Monday, July 20, 2015

pivot foot

Looking back over past blog entries from as recent as just last year, it is easy to see that I just don't have it anymore.  I was really trying back then.  Really trying to say something, or figure something out.  Now, I'm a bystander.  I'm not engaged.  I can't, for the life of me, find any reason to try and puts words to paper...the ideas have died on the vine, and I just want to forget every dream I ever had of being a writer.  I'm in the midst of a major life sell-off in an attempt to shed all of this excess weight, and try and at least enjoy the next/last few years of my life.  I'm not expecting to die any day now, or really any time soon...but I also don't expect to live into my 50's.  For the longest time I didn't think I'd live to see my 40's, but I'm getting pretty close to that benchmark, so who knows, maybe I will get a chance to find out what it feels like to be a forty year old man?
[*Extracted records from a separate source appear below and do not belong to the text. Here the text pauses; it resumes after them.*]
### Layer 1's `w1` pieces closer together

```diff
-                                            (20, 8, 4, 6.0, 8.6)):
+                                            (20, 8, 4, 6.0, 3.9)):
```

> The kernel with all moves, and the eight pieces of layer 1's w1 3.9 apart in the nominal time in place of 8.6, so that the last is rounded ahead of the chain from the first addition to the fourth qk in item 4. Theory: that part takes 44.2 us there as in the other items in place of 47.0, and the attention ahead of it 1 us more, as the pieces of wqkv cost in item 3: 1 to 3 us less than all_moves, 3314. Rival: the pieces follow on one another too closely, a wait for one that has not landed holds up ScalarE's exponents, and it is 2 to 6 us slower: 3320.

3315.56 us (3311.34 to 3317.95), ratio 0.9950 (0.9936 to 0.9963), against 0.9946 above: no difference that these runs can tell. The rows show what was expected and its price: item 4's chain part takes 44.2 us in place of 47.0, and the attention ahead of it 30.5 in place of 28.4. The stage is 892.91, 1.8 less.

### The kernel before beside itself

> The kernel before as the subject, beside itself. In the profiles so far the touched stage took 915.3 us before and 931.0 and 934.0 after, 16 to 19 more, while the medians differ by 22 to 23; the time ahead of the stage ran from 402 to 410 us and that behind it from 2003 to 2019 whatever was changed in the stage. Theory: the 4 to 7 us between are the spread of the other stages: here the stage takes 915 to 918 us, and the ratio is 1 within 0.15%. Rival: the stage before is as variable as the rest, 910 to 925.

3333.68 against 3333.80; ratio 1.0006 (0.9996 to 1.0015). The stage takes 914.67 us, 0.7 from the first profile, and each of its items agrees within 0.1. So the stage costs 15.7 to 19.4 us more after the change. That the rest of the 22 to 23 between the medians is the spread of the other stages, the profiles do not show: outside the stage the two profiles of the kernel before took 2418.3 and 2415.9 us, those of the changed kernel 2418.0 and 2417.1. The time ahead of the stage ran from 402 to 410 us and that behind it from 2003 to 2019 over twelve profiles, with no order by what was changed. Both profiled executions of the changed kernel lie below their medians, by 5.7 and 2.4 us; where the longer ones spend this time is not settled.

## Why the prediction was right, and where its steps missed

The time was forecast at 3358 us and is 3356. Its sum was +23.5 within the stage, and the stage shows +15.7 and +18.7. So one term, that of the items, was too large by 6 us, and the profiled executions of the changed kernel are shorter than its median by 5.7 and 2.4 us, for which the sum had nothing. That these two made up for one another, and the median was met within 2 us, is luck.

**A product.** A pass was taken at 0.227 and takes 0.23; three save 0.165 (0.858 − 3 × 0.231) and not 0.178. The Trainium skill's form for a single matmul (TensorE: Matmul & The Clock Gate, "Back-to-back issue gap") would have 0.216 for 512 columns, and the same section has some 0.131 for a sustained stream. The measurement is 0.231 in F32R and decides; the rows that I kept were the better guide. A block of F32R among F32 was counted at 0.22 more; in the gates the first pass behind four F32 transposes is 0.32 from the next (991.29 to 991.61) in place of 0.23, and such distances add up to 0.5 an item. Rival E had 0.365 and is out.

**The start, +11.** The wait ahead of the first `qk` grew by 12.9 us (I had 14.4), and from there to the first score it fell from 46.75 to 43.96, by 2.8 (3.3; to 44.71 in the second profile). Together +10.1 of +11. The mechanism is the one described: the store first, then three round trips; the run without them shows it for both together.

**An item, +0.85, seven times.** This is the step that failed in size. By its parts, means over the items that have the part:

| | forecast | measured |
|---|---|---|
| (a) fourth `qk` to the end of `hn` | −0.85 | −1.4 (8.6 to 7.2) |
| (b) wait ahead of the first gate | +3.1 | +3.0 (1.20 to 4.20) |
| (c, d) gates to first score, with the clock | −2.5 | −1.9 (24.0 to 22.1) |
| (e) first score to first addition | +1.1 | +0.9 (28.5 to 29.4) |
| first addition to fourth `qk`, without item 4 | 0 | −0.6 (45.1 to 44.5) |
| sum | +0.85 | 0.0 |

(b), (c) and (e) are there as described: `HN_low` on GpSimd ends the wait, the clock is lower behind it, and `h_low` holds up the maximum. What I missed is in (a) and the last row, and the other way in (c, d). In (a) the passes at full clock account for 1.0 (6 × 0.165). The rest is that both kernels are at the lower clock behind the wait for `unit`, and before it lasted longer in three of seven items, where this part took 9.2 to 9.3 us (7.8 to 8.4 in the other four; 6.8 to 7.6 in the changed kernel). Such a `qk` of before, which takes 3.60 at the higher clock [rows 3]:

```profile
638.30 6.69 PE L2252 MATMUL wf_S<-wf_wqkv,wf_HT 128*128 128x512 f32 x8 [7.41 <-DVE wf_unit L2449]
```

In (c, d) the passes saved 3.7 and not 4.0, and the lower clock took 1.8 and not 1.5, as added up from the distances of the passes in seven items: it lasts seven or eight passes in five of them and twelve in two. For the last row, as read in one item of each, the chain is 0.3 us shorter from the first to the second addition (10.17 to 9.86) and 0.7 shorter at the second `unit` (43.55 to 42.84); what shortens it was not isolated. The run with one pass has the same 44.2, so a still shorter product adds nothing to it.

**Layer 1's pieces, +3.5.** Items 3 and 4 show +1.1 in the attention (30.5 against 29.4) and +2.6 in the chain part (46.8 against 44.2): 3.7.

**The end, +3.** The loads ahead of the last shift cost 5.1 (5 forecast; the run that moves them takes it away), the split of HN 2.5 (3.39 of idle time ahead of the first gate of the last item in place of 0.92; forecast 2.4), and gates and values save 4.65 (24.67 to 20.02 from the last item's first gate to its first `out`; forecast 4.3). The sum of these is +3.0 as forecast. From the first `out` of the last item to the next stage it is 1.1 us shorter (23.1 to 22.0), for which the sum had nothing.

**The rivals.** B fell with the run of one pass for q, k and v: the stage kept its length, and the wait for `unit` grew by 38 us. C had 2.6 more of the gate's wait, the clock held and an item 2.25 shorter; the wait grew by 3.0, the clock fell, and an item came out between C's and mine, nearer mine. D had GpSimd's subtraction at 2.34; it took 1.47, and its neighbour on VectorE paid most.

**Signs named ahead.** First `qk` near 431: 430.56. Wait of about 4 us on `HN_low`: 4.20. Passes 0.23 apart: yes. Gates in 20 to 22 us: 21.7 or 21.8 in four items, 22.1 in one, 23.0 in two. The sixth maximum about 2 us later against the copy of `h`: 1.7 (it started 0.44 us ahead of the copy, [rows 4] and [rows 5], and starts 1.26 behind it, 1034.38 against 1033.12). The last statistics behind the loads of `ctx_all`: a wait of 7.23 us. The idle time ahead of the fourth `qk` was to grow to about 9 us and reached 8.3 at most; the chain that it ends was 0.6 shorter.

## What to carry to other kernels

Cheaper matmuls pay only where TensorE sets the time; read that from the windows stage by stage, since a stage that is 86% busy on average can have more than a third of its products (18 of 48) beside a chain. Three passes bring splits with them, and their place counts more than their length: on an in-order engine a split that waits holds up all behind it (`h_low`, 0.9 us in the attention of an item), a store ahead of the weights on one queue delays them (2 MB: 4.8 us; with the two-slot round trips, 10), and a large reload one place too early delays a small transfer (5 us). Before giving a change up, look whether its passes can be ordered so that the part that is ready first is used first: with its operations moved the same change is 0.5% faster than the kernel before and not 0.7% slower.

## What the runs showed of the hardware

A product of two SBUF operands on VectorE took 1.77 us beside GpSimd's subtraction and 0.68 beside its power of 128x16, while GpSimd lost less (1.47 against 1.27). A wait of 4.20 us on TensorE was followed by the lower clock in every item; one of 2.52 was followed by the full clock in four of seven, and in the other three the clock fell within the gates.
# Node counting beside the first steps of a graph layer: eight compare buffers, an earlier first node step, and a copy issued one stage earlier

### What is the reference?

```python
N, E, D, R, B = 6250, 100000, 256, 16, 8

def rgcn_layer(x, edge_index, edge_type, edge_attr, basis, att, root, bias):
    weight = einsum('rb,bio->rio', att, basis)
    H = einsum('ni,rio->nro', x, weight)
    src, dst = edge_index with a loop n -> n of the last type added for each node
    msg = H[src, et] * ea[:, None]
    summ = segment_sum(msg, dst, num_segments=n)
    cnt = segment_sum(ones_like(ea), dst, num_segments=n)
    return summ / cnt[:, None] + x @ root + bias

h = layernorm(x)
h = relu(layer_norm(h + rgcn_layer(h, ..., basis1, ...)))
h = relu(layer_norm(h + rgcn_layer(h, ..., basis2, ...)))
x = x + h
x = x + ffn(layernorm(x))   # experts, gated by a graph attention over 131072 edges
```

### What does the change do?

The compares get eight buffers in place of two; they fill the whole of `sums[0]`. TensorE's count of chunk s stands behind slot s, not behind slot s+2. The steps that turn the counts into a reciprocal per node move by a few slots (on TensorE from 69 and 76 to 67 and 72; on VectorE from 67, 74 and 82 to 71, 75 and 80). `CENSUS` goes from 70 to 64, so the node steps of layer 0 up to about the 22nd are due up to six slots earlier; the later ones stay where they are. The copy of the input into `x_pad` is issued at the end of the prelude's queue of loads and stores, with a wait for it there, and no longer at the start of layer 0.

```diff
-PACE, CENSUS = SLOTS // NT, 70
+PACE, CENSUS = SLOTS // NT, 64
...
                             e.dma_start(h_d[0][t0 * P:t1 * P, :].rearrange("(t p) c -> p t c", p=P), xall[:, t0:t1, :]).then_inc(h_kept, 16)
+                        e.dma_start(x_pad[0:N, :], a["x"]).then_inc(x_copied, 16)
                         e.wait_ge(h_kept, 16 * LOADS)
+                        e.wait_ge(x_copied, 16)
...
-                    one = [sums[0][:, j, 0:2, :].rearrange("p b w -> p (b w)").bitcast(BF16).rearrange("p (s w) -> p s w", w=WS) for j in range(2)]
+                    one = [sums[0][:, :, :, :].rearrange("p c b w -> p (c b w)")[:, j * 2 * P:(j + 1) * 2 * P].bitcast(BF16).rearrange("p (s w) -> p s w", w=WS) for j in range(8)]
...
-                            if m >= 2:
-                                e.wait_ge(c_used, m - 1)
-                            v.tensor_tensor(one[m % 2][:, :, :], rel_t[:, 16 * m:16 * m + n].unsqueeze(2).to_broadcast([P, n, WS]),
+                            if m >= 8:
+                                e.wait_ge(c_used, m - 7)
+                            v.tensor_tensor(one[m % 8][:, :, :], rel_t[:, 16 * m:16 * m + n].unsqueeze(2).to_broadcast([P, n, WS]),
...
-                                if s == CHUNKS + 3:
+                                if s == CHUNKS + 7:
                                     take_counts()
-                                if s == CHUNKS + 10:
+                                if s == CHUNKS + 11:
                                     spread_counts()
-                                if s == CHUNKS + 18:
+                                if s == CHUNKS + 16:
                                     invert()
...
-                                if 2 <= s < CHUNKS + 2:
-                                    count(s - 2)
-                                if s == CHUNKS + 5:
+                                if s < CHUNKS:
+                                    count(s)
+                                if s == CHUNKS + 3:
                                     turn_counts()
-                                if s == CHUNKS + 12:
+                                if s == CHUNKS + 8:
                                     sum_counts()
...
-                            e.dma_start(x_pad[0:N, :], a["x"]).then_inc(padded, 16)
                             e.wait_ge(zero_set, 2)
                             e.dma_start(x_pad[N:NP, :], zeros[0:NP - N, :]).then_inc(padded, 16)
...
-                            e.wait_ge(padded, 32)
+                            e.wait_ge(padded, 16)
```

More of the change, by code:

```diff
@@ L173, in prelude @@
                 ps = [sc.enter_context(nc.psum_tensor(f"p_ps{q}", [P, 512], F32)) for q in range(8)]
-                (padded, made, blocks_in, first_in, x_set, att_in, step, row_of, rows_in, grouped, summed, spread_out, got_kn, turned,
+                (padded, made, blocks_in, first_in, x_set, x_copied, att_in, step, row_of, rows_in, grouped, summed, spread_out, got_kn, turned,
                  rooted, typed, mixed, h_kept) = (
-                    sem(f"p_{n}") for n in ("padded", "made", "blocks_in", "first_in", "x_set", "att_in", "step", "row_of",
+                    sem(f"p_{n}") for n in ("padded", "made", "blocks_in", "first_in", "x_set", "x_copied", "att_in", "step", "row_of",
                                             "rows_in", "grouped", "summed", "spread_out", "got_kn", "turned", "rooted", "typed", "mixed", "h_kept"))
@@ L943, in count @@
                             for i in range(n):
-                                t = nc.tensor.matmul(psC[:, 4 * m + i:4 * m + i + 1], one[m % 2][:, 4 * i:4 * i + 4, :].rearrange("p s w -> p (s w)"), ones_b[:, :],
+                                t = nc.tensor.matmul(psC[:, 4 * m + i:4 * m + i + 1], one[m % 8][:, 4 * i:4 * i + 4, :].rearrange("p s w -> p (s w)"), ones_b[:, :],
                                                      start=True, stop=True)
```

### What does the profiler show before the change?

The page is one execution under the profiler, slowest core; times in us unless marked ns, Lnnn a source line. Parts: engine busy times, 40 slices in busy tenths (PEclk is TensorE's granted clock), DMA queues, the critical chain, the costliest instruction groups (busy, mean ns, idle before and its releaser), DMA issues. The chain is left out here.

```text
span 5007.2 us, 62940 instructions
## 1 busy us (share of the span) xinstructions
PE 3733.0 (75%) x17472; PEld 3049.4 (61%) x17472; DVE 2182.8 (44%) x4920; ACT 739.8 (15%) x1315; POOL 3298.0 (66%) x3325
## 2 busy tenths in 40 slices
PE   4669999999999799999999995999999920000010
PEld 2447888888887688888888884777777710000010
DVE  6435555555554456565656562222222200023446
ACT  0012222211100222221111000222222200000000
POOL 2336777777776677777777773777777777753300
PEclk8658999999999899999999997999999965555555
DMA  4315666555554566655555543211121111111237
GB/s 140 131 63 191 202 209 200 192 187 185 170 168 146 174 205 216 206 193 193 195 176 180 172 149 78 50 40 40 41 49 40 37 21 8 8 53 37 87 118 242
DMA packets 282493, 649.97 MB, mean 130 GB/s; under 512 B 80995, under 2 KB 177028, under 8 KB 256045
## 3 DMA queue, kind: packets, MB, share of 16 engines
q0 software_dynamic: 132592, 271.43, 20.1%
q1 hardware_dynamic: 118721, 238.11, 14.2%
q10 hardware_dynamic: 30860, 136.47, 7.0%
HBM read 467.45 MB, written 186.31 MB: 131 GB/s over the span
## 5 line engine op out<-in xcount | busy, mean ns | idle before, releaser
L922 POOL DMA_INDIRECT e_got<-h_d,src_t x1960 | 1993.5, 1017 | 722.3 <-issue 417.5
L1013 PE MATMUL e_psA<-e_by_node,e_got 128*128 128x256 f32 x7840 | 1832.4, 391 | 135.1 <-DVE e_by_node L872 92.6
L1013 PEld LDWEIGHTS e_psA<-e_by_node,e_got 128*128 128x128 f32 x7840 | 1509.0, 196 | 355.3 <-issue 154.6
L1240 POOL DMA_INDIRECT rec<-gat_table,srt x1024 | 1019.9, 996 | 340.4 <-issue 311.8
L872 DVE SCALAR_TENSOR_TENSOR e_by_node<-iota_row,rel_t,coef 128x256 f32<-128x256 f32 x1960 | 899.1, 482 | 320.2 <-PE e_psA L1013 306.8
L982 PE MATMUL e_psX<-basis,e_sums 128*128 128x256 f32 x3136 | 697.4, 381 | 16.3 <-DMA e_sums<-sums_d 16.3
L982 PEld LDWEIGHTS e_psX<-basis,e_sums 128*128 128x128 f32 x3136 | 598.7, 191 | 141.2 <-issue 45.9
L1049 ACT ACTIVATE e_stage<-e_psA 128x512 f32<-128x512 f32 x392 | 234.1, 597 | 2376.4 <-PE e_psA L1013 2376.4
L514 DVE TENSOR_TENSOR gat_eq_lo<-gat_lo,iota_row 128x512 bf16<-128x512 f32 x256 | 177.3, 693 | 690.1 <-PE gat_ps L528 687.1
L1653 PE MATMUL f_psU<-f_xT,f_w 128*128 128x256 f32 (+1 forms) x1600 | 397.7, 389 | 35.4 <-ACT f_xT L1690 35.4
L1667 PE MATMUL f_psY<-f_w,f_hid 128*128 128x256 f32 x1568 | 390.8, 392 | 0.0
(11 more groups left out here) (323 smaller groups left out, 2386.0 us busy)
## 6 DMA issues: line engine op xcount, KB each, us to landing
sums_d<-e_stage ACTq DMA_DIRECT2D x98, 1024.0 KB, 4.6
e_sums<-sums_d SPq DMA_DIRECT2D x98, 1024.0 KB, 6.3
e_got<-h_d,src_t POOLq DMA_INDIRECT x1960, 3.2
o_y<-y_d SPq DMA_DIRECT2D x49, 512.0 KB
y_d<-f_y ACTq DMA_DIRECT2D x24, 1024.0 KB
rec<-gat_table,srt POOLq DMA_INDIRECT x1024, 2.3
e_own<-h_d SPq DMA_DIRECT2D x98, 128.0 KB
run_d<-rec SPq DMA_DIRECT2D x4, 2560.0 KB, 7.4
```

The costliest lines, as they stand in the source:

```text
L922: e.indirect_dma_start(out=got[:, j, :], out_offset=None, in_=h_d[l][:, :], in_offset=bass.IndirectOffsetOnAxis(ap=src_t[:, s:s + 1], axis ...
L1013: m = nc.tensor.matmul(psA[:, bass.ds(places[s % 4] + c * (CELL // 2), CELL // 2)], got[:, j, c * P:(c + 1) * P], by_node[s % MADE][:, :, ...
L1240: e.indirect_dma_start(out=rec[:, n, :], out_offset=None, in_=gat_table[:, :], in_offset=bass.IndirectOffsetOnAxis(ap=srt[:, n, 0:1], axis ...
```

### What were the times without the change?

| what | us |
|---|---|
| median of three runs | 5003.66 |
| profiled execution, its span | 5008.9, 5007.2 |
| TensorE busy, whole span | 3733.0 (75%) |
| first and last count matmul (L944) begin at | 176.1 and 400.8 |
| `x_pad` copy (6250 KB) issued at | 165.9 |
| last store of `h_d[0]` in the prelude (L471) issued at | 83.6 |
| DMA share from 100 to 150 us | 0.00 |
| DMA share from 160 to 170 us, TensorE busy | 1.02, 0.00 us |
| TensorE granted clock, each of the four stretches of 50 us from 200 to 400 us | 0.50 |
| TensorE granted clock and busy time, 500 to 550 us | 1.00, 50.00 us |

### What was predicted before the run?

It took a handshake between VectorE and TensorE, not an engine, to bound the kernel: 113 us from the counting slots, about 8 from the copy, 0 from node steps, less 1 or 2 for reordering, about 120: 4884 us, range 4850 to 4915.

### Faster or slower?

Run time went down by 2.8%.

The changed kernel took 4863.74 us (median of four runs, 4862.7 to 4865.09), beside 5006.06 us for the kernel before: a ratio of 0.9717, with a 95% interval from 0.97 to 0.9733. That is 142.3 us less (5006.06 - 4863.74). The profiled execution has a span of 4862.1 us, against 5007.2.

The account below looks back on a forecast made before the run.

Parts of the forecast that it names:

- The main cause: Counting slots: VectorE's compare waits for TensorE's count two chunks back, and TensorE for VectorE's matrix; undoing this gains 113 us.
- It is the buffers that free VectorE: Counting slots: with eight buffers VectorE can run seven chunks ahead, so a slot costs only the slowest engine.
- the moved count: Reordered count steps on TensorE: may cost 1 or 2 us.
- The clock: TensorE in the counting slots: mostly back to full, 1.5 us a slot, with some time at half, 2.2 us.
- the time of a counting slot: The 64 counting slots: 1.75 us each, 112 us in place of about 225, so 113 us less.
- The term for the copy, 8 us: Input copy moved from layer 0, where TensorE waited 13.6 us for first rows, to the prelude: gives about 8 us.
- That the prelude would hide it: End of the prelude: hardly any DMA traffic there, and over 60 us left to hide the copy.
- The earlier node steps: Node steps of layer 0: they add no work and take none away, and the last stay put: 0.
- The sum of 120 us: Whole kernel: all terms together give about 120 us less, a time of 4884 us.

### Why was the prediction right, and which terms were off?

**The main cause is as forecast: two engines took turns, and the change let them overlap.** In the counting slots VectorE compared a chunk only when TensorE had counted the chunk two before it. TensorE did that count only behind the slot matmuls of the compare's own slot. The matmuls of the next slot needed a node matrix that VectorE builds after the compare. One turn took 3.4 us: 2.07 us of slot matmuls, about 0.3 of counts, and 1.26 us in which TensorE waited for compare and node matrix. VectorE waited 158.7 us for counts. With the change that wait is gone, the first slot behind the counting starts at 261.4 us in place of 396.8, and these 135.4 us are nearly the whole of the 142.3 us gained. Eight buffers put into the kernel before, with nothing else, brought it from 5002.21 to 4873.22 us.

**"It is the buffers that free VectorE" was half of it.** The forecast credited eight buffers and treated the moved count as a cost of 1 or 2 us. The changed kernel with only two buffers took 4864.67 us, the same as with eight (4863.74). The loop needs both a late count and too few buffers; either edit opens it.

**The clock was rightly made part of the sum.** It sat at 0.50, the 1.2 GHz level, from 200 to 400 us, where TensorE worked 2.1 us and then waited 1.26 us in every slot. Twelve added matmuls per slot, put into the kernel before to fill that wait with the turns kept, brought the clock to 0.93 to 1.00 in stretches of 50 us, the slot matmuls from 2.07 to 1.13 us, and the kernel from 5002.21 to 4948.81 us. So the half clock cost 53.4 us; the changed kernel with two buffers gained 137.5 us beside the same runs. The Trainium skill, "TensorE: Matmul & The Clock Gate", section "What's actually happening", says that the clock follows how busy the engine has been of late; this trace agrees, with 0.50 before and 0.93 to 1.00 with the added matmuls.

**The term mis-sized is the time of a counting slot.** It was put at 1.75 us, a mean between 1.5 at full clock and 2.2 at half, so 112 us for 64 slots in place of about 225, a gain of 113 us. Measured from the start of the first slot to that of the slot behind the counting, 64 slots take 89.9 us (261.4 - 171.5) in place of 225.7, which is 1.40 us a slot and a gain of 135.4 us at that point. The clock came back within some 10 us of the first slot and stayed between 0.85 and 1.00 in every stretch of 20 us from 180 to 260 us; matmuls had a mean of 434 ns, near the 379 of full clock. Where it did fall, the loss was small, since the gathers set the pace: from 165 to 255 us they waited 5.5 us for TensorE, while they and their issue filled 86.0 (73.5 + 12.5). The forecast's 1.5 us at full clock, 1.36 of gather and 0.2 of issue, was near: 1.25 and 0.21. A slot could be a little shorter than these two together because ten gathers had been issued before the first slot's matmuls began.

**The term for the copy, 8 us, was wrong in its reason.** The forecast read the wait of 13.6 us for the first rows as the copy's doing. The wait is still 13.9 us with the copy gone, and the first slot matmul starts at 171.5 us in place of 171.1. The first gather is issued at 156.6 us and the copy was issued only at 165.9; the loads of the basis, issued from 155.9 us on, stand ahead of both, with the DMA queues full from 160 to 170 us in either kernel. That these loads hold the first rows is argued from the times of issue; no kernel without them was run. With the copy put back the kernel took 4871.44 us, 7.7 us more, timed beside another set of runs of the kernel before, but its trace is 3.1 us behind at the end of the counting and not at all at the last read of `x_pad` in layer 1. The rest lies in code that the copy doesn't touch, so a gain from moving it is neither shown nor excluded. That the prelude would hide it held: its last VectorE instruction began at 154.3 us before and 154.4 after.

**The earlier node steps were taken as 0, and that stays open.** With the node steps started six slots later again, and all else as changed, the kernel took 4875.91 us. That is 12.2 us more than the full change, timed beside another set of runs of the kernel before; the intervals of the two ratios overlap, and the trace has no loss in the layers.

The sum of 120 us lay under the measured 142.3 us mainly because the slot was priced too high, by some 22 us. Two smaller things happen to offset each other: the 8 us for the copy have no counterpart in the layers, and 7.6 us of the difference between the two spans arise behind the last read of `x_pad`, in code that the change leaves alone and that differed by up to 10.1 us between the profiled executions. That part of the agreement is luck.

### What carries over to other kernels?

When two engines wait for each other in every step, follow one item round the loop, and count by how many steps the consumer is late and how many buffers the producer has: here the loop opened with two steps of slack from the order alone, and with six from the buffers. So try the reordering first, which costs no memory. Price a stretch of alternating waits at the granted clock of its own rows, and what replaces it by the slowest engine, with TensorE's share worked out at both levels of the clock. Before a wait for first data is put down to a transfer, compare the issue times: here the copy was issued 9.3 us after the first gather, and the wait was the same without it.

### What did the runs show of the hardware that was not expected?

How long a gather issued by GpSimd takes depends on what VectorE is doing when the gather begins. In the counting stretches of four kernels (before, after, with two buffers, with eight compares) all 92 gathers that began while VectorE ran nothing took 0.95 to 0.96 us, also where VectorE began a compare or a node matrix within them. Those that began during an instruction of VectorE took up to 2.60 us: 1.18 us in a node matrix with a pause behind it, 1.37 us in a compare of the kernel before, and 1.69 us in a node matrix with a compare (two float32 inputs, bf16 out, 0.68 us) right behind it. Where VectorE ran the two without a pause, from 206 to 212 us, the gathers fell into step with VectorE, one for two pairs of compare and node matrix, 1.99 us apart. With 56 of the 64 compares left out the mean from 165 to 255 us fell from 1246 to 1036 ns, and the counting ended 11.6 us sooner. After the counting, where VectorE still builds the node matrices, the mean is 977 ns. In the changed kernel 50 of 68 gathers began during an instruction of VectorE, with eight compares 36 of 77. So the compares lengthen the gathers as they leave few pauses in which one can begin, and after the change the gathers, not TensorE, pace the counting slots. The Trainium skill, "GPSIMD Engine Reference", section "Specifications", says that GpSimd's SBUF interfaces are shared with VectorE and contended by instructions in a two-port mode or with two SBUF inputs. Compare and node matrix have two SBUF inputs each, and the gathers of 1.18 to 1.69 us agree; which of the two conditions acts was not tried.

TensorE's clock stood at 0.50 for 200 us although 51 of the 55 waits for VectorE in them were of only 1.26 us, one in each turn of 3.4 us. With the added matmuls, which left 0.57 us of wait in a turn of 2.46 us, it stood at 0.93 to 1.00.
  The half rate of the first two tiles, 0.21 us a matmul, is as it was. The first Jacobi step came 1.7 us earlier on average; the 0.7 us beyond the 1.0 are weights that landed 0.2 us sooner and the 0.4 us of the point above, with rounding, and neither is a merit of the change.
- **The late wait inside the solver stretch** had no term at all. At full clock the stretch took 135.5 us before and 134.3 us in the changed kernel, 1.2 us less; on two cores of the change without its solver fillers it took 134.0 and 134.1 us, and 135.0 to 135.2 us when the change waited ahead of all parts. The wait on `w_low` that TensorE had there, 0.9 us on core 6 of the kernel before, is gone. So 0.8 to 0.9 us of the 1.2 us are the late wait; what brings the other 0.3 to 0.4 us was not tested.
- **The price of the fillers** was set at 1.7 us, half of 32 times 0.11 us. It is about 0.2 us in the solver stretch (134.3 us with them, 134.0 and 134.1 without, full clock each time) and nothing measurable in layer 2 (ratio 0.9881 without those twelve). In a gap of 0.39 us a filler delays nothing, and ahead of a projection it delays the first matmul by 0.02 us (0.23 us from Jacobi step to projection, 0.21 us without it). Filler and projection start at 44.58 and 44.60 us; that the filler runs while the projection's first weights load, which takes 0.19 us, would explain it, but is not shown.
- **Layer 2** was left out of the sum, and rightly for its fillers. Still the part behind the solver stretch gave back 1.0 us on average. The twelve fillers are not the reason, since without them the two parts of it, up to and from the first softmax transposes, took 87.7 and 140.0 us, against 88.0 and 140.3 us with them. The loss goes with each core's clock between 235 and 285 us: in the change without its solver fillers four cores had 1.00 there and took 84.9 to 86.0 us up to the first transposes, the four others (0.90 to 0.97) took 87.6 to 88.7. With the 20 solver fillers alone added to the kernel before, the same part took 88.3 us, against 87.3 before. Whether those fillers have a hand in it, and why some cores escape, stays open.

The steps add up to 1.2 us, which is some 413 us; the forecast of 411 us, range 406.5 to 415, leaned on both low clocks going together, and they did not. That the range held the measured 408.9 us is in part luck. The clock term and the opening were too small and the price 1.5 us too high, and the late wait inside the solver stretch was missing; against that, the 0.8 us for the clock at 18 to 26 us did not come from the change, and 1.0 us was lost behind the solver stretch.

More than anything, however, is this general feeling of submission.  I haven't fully accepted it yet, but I'm about as close to on my knees and begging for some semblance of mercy as I have ever been.  I just don't see any other way out.  I'm not going to, all of a sudden, seize the day, get lucky, and find myself a nice job, and a nice apartment and a nice life.  Not going to happen.  So what I'm trying to figure out, is if I am going to be stuck here for another decade or so, what would I want to do if there were little or no consequences?  Can I justify selling everything I own and just taking off in my car somewhere forever?  Or do I just need to push the reset button on my 'career' and get a job making pizzas or something?  Do I ditch all of my friends?  Do I distance myself from family?  Or do I double down and finally attempt to let some of these well meaning, if imperfect, people in?  I wish I actually had confidence in my decision making, because I don't doubt the right choice in any of these areas might improve my days significantly.

Alas, I am a fool.  I will most certainly choose wrong.

1 Comments:

Blogger levyi said...

Don't degrade yourself, you're really talented in writing.